* _Work instruction_:
Give the number of lines below that hold "profiled", and only that.

* _Entries supplied_:
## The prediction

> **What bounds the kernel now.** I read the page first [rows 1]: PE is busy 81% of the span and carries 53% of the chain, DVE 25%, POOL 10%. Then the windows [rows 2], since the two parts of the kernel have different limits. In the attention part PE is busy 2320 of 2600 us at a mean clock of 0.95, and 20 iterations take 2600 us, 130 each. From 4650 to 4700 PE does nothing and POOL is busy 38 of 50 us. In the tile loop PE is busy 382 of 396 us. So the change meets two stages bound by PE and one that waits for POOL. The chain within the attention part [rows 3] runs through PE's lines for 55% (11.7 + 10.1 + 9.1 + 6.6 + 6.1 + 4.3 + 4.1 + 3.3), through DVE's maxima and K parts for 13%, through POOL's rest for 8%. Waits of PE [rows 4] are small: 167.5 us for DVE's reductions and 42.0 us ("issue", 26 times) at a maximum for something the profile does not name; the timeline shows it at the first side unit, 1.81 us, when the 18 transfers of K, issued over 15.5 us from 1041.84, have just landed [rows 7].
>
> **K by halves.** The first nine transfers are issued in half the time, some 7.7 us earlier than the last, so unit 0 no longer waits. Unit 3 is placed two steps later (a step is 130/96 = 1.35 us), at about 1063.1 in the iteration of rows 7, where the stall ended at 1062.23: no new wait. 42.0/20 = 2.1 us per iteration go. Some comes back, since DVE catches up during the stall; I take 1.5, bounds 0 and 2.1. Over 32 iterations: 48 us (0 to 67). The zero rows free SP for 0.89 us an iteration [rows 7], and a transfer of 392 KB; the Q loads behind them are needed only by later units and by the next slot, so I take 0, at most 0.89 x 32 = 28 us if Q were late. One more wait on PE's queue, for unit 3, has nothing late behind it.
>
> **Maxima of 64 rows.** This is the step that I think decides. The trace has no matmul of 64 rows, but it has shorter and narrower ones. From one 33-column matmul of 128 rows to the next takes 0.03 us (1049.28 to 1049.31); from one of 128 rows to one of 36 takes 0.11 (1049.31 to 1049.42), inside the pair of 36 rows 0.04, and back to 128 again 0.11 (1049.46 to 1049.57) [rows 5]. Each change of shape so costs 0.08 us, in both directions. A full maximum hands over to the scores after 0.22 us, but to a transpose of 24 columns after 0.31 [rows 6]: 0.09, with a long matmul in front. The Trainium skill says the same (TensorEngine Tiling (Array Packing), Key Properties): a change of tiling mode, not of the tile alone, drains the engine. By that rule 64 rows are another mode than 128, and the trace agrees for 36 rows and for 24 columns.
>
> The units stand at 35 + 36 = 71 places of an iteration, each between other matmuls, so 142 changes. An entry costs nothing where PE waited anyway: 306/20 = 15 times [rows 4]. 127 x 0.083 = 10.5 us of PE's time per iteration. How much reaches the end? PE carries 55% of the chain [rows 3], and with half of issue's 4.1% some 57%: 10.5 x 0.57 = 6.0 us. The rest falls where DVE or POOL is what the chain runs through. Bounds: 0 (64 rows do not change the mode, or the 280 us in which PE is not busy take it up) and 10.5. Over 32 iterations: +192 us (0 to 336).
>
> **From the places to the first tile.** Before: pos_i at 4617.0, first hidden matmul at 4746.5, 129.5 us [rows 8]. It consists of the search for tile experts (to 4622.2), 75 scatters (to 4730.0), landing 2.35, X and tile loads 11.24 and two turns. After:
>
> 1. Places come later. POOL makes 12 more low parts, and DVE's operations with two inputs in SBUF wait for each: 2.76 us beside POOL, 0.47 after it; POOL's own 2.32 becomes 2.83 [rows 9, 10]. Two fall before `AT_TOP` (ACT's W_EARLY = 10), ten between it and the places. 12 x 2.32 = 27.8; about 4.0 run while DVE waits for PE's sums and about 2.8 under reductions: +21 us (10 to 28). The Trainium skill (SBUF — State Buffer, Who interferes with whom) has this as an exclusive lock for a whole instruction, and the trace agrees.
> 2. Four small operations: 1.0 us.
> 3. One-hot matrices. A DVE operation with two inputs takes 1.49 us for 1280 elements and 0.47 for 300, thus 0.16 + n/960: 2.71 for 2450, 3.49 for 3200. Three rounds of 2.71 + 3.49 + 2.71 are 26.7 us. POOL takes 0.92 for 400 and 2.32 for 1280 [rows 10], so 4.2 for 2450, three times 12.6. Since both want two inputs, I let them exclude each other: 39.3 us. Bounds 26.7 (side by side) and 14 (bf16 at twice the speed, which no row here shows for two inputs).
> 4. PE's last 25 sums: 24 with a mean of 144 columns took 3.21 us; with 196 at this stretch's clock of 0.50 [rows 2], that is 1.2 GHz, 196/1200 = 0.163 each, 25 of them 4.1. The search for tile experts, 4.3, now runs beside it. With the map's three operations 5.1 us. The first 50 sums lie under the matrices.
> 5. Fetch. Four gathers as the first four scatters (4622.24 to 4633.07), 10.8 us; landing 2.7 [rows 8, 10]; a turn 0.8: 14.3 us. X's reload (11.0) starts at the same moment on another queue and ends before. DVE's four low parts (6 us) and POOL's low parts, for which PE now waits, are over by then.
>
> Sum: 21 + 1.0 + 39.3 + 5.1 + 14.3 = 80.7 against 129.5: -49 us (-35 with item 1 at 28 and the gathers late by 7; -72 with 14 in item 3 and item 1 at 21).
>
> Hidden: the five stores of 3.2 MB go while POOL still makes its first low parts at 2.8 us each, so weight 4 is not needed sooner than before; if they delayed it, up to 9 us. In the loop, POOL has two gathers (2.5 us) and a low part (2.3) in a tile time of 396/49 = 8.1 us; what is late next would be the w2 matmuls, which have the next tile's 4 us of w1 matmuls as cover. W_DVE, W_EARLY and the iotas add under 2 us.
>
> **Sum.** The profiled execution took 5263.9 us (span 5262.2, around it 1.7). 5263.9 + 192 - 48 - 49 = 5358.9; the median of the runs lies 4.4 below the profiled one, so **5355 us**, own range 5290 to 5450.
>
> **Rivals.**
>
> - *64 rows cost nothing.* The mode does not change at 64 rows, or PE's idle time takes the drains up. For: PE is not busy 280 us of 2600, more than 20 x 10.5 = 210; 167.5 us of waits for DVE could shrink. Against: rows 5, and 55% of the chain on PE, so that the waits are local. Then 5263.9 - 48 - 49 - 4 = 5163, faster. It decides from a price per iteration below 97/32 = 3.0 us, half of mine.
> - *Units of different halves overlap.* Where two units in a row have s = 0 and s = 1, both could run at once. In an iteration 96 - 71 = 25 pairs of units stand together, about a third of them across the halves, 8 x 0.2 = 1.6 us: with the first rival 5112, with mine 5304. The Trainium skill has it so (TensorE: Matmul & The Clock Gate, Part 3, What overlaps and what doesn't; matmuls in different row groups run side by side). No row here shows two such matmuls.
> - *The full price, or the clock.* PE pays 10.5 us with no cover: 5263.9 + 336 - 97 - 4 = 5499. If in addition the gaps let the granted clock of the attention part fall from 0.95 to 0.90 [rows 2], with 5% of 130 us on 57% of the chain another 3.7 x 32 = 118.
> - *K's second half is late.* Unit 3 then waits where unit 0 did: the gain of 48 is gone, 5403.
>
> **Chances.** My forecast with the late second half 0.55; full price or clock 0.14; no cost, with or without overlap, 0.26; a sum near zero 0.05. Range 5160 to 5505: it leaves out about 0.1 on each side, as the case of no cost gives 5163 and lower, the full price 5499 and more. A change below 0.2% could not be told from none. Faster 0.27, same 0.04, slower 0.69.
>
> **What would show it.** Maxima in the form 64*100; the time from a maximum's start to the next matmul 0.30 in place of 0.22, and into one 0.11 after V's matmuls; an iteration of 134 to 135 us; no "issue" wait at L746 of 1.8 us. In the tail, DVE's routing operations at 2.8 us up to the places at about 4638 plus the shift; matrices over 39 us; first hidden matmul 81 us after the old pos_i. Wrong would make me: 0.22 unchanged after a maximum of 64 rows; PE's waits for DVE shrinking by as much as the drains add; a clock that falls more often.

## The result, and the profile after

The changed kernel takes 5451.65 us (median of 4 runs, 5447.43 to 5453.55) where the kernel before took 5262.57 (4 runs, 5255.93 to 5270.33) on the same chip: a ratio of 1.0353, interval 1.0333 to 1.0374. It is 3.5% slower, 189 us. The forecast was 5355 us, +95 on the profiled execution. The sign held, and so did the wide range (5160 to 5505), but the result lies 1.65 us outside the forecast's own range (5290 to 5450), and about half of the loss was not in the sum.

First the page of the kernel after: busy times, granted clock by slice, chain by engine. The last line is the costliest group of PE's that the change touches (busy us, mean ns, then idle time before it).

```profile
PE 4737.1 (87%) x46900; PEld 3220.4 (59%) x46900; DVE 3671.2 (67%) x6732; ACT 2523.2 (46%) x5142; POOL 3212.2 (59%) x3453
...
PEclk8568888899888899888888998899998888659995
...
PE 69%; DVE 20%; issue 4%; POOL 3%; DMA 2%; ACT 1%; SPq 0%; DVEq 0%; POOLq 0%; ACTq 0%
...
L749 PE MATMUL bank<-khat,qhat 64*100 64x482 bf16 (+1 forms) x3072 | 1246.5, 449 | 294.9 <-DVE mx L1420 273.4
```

* _Response below_:
2